Within the entries that follow, show each line where the word "base" occurs.
Input material section start
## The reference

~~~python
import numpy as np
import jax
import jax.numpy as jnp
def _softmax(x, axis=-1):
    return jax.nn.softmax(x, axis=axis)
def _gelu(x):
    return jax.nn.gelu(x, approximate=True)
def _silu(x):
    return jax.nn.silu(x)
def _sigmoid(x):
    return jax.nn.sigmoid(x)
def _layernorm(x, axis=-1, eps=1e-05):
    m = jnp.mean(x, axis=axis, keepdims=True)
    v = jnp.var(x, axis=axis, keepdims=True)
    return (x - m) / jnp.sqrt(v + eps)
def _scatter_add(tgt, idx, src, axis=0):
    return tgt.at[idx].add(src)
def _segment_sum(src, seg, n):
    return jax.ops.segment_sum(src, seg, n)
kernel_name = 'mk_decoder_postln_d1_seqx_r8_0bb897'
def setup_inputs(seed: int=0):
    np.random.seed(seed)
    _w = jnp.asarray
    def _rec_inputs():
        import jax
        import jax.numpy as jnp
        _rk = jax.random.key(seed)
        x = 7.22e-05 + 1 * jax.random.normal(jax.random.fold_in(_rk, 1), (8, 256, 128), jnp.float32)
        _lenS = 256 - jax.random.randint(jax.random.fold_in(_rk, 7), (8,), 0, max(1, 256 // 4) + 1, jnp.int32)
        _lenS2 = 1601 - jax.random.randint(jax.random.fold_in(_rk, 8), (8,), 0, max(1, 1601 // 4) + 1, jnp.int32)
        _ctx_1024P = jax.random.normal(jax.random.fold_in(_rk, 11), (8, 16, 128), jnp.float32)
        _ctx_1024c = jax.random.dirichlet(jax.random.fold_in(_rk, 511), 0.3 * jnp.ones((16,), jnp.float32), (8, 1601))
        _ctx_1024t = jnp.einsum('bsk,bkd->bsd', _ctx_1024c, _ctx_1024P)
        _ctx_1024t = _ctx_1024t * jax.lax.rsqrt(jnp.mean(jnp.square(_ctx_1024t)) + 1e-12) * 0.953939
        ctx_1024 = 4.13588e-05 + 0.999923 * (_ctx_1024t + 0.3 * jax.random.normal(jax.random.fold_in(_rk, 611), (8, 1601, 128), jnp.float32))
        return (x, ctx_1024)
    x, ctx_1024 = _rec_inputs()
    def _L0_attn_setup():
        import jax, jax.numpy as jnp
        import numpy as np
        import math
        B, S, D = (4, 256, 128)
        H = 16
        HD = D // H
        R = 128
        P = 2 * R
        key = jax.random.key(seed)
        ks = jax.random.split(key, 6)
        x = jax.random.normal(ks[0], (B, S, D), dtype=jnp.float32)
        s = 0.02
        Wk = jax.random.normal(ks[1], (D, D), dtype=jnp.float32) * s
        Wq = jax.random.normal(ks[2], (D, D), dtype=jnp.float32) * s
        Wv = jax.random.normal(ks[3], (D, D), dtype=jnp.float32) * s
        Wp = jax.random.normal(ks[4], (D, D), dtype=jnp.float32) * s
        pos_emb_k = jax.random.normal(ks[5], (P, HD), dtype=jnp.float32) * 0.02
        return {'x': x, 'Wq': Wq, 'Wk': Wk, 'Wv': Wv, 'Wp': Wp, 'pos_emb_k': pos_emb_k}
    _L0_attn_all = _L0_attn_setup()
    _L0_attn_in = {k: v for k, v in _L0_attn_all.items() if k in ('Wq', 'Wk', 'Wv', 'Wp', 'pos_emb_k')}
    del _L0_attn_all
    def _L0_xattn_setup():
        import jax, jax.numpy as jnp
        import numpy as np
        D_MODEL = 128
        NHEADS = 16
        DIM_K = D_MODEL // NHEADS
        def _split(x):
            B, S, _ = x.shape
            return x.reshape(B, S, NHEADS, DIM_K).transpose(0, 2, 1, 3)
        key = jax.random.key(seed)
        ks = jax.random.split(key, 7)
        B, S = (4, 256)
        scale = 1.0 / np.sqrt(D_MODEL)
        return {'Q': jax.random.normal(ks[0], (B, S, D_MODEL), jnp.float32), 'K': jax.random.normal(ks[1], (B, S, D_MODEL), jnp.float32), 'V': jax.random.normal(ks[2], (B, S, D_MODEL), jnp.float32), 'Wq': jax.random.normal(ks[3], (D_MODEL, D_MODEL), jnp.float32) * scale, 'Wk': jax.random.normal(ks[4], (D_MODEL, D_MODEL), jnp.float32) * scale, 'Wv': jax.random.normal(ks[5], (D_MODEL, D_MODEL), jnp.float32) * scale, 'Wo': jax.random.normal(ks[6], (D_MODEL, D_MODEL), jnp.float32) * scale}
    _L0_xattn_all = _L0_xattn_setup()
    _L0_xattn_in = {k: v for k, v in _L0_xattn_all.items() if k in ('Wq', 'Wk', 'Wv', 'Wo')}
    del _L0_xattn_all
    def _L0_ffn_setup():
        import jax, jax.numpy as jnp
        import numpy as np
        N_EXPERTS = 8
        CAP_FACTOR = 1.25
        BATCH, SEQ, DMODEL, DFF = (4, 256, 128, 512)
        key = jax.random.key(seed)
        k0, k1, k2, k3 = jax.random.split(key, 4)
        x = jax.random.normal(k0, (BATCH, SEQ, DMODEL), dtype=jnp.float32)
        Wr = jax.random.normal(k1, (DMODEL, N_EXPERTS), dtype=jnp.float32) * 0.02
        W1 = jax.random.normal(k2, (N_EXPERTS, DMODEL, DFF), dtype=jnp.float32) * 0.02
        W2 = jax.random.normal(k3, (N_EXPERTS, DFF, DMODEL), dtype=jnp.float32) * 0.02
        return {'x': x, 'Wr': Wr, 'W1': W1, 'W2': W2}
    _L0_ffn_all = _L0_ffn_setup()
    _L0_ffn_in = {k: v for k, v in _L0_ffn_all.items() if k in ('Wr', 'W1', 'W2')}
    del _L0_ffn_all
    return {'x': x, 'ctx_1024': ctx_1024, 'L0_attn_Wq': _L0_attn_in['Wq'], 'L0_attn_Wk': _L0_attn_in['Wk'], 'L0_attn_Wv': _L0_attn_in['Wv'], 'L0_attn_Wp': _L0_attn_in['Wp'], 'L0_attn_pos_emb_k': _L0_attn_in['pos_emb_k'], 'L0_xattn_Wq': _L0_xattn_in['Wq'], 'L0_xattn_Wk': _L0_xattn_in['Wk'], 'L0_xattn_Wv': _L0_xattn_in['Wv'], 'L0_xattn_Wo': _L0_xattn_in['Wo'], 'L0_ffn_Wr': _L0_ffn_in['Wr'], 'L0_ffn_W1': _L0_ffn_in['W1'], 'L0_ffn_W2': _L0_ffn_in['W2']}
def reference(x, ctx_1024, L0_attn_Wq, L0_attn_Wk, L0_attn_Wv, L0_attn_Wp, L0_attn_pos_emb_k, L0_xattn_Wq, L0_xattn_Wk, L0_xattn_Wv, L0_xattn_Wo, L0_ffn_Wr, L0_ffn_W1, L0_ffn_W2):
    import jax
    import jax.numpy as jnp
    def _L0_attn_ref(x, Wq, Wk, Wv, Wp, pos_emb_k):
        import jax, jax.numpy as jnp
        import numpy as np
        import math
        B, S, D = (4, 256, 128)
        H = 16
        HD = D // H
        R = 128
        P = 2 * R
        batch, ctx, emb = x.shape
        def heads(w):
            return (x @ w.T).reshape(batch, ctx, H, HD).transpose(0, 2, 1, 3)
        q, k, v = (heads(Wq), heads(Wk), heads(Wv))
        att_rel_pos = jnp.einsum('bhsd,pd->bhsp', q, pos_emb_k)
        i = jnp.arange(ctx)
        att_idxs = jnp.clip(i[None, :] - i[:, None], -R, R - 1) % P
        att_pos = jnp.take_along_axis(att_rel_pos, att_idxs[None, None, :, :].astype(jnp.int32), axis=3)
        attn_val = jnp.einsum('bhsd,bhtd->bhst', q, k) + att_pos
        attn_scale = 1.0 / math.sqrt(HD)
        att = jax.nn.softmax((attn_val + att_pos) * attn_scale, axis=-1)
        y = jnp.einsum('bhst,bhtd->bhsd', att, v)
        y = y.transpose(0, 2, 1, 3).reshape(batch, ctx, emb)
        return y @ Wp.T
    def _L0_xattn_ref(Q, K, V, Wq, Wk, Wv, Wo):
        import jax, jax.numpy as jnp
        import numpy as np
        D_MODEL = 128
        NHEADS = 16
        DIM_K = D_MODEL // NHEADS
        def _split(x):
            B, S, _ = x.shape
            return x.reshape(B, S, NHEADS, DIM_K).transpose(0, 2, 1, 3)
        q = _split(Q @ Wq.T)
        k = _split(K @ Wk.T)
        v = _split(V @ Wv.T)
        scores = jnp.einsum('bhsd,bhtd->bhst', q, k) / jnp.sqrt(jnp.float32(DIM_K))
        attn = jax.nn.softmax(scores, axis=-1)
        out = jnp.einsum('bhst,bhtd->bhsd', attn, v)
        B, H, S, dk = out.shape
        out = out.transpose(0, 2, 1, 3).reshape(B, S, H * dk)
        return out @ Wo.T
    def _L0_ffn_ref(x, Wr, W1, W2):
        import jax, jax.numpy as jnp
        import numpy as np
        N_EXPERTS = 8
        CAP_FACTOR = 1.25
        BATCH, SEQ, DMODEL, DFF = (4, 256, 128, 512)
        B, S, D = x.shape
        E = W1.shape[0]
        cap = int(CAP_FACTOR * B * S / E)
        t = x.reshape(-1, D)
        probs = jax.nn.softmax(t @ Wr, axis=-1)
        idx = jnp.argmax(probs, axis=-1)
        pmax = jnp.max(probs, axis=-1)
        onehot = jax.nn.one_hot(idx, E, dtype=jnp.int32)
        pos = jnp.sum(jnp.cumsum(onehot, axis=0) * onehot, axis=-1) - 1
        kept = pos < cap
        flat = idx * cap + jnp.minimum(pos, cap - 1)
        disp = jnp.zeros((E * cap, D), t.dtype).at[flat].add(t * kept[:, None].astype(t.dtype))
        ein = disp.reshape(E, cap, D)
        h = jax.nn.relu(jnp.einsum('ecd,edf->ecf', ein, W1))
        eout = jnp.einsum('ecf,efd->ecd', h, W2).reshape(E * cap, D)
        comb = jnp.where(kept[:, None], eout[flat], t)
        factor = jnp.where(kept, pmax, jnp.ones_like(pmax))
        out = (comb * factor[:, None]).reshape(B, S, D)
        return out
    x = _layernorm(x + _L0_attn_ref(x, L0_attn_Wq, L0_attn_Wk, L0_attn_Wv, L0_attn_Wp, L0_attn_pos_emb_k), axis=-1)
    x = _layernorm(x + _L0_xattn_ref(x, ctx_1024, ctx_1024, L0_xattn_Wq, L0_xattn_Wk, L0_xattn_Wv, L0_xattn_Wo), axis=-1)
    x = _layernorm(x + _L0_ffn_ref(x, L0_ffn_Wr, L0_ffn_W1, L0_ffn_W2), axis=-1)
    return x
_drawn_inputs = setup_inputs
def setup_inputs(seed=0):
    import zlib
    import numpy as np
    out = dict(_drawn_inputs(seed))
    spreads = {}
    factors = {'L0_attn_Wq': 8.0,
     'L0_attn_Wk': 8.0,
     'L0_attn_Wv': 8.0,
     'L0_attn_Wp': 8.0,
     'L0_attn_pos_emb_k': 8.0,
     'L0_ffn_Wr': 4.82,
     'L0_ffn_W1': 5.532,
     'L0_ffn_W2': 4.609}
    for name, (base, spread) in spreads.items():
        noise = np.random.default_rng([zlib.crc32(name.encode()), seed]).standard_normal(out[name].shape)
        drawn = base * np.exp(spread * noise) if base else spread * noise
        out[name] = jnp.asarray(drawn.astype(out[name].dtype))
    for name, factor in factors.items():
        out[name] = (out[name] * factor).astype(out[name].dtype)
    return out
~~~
Input material section end
- [Written response]
    for name, (base, spread) in spreads.items():
        drawn = base * np.exp(spread * noise) if base else spread * noise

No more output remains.